• **Extracted records**

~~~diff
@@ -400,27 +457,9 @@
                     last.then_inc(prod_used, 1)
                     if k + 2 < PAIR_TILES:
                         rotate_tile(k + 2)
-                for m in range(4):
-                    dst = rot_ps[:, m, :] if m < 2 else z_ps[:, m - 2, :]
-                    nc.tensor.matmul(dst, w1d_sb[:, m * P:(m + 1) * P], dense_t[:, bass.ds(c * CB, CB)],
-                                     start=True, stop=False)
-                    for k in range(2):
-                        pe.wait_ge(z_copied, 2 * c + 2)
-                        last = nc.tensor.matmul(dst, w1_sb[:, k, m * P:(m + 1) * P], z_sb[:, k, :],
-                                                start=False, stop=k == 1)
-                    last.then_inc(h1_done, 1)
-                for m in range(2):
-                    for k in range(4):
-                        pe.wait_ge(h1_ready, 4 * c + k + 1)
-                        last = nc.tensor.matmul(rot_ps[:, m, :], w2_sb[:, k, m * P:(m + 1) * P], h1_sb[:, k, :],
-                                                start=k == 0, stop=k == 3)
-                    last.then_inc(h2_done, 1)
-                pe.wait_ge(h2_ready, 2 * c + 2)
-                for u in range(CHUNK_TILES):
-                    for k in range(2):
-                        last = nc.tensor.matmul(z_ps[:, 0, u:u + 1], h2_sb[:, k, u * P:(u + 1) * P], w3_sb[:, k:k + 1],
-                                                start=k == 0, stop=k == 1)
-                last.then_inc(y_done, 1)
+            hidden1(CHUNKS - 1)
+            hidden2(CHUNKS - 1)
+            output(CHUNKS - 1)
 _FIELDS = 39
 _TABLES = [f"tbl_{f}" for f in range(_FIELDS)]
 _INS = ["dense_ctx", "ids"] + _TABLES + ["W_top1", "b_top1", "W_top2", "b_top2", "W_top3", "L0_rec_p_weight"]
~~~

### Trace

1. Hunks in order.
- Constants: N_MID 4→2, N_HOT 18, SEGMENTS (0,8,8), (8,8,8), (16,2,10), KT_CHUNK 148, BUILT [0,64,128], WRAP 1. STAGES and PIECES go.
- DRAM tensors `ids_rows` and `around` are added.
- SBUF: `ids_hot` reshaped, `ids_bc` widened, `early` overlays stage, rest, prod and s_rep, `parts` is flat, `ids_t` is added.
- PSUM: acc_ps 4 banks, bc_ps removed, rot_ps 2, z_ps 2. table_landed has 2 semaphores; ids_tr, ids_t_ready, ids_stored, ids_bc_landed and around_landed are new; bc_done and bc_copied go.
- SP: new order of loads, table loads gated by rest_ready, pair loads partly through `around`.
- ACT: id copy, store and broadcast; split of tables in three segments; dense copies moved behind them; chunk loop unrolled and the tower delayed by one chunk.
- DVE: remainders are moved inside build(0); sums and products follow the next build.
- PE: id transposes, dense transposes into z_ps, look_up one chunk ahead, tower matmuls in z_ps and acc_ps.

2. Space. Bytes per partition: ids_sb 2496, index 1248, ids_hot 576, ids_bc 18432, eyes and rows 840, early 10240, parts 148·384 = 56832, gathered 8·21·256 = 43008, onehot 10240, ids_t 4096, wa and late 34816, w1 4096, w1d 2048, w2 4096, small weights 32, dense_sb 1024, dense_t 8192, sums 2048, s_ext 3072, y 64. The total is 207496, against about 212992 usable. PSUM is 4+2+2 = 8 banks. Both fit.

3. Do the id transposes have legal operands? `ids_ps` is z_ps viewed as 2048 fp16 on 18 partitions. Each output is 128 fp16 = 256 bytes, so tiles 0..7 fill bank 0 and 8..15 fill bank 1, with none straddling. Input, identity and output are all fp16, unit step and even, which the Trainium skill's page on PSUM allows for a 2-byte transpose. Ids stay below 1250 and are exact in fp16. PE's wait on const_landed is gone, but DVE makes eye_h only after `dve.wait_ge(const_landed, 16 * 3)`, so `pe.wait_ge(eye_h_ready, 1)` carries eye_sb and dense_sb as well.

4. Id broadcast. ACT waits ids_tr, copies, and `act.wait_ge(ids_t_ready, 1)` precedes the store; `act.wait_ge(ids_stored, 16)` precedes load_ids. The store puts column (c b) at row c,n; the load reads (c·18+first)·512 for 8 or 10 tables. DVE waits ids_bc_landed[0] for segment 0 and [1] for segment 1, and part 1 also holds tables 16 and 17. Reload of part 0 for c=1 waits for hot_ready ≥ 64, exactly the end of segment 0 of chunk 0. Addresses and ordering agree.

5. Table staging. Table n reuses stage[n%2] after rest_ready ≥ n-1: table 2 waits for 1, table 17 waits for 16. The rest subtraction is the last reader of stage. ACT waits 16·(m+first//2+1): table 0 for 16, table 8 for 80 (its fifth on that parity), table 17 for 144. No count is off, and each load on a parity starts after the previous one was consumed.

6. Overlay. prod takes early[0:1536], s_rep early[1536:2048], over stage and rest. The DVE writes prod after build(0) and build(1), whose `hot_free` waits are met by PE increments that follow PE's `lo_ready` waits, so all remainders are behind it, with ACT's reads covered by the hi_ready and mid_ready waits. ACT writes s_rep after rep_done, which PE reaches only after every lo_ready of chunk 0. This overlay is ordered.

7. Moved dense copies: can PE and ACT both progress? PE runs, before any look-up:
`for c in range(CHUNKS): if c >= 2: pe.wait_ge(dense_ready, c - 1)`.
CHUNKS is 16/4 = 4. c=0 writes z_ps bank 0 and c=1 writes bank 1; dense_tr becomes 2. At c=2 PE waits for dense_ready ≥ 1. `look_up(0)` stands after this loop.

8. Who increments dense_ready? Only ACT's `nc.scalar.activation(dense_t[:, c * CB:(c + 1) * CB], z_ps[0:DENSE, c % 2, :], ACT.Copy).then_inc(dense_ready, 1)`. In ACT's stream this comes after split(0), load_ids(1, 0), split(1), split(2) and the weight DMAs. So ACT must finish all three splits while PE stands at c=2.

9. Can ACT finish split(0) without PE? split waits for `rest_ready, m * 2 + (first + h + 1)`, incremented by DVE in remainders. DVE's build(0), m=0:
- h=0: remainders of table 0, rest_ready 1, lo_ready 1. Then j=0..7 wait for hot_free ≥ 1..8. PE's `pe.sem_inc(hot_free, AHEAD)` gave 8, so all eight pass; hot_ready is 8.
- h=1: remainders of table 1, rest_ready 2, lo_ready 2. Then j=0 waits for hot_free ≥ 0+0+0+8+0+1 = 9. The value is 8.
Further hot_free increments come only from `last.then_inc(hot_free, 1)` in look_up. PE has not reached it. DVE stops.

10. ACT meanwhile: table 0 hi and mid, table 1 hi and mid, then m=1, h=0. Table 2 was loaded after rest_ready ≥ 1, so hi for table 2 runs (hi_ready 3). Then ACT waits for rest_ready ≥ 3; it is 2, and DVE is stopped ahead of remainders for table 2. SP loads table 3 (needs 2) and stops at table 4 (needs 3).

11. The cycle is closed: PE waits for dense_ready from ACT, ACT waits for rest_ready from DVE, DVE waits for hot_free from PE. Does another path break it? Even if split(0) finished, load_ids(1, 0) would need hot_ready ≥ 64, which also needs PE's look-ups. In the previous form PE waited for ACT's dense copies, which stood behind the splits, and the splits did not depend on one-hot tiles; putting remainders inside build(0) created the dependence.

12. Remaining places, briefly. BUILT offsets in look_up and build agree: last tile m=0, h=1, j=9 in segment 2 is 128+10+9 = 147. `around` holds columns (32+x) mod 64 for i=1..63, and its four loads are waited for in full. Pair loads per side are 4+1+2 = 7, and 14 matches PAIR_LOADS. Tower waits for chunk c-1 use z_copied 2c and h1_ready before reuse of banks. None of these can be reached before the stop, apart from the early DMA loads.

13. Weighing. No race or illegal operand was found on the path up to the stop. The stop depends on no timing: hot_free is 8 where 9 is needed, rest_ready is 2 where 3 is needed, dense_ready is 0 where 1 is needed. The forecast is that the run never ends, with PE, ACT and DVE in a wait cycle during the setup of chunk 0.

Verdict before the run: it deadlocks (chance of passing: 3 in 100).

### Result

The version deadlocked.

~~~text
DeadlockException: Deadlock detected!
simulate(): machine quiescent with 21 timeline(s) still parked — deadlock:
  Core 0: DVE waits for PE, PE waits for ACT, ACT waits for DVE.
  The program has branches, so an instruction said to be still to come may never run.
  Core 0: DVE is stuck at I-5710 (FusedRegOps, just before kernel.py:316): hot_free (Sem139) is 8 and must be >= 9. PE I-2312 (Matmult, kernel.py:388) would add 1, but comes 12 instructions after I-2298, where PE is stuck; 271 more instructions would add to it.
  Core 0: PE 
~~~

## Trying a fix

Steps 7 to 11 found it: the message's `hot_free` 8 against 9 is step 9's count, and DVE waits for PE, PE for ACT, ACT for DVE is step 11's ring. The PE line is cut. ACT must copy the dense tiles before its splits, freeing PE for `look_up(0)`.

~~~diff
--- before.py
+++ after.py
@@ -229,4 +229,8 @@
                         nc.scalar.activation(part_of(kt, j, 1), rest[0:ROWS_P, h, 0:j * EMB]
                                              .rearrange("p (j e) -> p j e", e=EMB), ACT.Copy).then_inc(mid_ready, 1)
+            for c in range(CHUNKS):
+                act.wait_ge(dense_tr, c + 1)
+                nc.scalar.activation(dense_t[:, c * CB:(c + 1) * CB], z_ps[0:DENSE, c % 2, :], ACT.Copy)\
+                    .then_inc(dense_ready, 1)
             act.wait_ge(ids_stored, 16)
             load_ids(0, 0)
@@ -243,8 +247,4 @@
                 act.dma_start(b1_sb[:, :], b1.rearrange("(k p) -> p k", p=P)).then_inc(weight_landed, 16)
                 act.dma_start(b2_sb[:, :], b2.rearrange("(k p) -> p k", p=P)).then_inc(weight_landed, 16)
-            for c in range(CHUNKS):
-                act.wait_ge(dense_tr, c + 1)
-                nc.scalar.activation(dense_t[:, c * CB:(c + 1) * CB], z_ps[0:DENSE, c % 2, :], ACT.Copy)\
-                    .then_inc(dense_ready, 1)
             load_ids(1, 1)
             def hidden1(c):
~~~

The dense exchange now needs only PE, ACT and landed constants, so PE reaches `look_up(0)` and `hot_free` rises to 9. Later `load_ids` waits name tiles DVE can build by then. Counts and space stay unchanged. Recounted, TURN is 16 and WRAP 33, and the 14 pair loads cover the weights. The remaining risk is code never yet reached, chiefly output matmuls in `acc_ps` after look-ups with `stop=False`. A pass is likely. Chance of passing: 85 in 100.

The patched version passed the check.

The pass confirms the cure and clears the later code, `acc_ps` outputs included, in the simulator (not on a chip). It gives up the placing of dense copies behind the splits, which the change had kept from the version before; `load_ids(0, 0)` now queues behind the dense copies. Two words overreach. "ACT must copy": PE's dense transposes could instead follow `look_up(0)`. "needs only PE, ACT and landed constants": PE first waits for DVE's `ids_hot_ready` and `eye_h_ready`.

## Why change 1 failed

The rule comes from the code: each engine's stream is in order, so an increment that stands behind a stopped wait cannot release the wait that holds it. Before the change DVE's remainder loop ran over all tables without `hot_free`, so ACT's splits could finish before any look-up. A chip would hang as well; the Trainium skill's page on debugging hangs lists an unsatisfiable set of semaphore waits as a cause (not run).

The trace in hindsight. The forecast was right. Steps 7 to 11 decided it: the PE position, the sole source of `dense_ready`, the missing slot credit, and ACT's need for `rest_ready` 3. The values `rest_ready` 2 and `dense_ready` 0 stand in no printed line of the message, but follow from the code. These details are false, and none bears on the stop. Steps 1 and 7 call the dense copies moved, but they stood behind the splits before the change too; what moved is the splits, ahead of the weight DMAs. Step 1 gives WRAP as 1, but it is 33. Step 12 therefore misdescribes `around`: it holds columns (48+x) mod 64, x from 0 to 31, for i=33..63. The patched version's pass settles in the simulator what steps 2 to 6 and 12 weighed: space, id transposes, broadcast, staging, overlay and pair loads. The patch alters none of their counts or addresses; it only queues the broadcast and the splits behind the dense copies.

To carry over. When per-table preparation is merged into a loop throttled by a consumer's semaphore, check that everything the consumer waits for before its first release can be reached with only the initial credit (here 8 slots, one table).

• **Your objective**
Transcribe each line of the data above, unaltered, from the one where "- SP: new order" appears to the one where "- PE: id transposes, dense" appears, inclusive of both.

• **Solution below**
- SP: new order of loads, table loads gated by rest_ready, pair loads partly through `around`.
- ACT: id copy, store and broadcast; split of tables in three segments; dense copies moved behind them; chunk loop unrolled and the tower delayed by one chunk.
- DVE: remainders are moved inside build(0); sums and products follow the next build.
- PE: id transposes, dense transposes into z_ps, look_up one chunk ahead, tower matmuls in z_ps and acc_ps.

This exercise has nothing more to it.